Modélisation de la composition isotopique des cernes d'arbres (13C et 18O) et des transferts de COS entre l'atmosphère et la biosphère continentale pour quantifier les flux bruts de carbone

摘要

In the context of global climate change, the behavior of the terrestrial biosphere can be durably affected by the increased frequency and intensity of extreme climatic events, which can decrease the photosynthetic assimilation of carbon and/or increase the respiration rate of the ecosystems. Therefore, quantifying the carbon storage capacity of the ecosystems and predicting their sensitivity to climate changes strongly rely on our capacity to separately estimate the photosynthesis and respiration rates at different scales.
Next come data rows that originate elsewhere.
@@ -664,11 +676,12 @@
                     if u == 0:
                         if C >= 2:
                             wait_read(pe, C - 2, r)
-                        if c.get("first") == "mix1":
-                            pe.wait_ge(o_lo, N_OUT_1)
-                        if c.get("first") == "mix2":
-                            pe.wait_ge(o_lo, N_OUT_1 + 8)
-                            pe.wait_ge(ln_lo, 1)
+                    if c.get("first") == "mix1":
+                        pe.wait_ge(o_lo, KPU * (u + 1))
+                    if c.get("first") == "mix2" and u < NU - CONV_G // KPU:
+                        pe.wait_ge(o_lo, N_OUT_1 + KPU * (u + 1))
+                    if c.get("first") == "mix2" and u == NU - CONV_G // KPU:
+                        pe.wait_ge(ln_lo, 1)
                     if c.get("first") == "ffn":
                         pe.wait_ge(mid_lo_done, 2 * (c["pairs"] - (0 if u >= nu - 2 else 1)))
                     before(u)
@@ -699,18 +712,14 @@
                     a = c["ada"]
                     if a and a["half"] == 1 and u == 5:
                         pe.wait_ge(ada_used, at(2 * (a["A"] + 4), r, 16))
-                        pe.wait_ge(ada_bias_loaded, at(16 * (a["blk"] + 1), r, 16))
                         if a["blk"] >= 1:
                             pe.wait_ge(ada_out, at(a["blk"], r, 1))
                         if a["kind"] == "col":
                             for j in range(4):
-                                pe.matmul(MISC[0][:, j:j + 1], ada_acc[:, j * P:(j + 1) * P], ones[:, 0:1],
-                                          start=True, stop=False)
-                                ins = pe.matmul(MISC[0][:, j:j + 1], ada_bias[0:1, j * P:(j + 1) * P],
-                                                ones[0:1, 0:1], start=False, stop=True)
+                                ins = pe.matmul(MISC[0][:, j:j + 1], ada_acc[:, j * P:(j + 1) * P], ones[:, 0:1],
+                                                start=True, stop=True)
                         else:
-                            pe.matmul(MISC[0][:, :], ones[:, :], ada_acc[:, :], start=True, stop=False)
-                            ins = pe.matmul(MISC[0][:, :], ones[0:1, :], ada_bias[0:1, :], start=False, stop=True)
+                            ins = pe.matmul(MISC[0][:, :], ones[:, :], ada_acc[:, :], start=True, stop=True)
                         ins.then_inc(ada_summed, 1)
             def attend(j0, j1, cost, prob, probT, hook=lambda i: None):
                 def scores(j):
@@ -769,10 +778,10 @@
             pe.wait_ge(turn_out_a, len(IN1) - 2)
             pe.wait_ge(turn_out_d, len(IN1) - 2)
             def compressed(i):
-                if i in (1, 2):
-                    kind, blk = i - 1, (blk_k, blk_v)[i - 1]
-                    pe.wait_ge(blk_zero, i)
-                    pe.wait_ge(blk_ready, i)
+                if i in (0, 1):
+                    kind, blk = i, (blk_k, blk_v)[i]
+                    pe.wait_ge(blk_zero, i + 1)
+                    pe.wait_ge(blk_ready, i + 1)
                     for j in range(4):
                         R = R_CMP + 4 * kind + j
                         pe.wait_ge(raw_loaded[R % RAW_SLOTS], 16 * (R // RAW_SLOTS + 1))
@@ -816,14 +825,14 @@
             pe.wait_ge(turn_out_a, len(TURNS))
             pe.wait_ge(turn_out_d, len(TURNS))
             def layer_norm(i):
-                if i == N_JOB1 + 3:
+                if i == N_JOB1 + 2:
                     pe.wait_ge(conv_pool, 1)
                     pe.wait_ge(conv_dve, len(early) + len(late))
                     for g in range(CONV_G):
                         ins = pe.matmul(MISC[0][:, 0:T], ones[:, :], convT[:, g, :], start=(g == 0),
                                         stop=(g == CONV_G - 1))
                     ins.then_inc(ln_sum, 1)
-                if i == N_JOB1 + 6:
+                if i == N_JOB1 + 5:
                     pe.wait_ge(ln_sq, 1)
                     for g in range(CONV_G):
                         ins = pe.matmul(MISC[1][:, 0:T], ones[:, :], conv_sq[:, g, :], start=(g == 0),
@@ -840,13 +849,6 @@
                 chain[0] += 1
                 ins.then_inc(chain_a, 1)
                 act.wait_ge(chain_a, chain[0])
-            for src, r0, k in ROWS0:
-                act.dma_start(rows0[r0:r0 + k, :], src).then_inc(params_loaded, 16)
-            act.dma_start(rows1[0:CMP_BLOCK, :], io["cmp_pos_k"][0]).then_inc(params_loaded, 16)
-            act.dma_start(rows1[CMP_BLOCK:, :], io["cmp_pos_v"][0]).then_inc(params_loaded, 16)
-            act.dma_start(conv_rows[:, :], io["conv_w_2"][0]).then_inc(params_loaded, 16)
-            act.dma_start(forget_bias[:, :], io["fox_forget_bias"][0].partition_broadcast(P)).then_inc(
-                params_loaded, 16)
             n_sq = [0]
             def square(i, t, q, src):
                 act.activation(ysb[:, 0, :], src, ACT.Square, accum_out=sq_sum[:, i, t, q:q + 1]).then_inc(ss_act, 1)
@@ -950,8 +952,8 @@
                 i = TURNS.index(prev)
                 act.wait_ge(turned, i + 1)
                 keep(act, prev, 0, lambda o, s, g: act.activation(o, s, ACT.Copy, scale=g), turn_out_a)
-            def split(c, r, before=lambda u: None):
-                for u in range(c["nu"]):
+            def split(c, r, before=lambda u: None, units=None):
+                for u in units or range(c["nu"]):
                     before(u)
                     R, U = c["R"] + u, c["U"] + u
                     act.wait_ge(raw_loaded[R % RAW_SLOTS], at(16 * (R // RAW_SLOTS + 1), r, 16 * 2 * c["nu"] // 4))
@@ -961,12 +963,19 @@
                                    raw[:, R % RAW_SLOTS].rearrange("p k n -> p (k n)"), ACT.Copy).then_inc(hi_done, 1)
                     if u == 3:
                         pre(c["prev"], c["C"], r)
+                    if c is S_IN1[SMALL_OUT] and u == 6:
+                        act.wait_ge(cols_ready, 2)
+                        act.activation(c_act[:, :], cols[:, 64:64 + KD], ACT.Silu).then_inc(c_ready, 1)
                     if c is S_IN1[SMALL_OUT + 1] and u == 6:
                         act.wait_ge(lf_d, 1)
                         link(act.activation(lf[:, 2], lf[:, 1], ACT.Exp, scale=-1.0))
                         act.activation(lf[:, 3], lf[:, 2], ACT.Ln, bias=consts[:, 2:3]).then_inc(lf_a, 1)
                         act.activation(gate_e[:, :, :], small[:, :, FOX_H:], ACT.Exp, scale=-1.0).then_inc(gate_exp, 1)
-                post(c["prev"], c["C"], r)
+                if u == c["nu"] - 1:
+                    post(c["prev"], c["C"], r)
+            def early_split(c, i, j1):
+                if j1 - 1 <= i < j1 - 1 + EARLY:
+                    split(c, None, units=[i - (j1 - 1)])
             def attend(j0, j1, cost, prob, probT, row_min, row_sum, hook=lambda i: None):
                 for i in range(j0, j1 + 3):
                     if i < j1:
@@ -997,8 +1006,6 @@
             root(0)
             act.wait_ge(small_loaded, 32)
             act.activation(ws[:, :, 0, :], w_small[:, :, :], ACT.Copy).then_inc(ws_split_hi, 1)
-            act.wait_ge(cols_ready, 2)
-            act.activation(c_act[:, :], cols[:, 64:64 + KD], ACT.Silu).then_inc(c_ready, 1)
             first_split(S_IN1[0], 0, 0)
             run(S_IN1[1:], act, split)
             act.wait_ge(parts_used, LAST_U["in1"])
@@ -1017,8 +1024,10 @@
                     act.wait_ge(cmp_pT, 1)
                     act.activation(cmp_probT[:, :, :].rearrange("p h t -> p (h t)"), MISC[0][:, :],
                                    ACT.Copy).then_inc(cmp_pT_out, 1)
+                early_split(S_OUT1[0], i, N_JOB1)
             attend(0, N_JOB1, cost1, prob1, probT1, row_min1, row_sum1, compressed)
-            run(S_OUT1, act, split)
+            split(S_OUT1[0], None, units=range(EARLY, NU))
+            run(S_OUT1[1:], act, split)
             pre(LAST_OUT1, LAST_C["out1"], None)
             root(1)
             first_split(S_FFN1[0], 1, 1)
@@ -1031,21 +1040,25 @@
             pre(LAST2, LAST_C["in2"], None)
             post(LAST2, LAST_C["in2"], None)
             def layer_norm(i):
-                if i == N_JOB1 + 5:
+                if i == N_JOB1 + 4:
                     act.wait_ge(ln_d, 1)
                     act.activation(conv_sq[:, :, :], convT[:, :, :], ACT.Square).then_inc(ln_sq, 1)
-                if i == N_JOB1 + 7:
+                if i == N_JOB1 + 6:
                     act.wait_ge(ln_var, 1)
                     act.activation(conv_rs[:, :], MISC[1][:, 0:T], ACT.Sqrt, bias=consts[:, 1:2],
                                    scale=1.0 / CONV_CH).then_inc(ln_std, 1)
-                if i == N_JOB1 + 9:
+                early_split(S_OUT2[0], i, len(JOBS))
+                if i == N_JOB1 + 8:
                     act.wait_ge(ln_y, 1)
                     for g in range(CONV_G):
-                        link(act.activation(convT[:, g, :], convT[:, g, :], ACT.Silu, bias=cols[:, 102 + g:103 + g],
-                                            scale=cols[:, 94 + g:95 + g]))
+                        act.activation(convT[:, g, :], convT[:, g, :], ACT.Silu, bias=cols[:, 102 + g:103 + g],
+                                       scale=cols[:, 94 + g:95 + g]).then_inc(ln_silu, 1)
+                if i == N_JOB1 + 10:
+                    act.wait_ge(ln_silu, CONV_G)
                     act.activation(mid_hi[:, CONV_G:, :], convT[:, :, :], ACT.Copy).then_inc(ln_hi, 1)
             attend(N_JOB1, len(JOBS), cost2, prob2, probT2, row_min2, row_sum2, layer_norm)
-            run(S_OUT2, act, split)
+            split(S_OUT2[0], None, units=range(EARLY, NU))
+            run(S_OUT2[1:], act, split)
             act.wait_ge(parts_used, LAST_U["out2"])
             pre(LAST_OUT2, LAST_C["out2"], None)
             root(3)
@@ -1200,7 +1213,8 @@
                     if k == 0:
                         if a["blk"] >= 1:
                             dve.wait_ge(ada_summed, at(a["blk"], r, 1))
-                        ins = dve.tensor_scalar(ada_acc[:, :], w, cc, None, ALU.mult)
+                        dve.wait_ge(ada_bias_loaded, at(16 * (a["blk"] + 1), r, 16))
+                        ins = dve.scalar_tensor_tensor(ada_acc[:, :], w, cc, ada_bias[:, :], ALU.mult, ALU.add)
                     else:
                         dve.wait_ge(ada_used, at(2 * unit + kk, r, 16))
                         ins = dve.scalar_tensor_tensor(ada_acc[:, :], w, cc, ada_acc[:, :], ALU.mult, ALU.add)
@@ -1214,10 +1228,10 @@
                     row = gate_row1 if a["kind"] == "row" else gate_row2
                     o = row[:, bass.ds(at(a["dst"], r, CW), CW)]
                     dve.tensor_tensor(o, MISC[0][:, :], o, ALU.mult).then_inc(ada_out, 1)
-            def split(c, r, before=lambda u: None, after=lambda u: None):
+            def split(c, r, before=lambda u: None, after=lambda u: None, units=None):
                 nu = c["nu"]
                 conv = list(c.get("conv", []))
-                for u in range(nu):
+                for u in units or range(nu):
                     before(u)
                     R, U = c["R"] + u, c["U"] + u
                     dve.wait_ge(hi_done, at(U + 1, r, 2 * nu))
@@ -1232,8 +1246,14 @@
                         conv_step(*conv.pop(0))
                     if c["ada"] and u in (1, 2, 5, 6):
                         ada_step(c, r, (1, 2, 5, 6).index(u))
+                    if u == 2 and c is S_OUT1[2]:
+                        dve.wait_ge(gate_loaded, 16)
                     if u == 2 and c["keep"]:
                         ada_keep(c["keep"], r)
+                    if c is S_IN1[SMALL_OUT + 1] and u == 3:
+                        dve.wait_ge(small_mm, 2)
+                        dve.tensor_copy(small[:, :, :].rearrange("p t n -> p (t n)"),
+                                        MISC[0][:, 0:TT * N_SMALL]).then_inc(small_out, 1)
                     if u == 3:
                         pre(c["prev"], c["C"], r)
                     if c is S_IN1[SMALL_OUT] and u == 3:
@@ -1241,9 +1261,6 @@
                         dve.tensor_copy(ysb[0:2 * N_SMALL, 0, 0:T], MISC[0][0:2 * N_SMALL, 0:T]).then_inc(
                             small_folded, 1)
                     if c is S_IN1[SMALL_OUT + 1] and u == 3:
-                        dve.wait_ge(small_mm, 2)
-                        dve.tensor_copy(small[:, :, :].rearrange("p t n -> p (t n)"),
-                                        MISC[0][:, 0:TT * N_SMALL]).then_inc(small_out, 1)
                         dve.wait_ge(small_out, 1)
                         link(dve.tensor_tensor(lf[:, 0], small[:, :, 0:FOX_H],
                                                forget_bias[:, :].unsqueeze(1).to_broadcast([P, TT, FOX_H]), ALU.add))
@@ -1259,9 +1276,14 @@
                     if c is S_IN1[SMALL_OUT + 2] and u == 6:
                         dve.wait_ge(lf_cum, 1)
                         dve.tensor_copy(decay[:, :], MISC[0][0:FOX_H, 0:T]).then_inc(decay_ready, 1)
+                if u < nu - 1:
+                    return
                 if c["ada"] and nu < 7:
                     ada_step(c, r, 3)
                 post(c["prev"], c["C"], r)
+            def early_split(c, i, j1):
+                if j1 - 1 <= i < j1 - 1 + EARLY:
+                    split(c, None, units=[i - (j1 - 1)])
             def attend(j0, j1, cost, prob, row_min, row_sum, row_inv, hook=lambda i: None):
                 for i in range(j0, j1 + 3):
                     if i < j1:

The gross primary productivity (GPP) is however not directly measurable. Indirect approaches have been proposed to estimate the biospheric gross fluxes (GPP and respiration), combining for instance stable isotopologues of CO2 (13C and 18O), and, more recently, the measure of carbonyl sulfide (COS) concentrations in the atmosphere. In this context, my PhD work followed two complementary approaches. In the first approach, isotopic measurements and tree-ring widths were used, because both of them are linked to the photosynthetic activity. The inter-annual variations of the photosynthetic fluxes simulated with the ORCHIDEE continental biosphere model were evaluated and compared with in situ measurements. The second approach consisted in using atmospheric measurements of OCS concentrations and in exploring their potential to constrain the current estimates of the GPP in dynamic global vegetation models (DGVM), by (1) establishing a new global budget of sources and sinks of this gas, (2) optimizing the source and sink terms of this cycle and (3) estimating the potential of this new tracer to validate/invalidate the simulated GPP when using current DGVMs.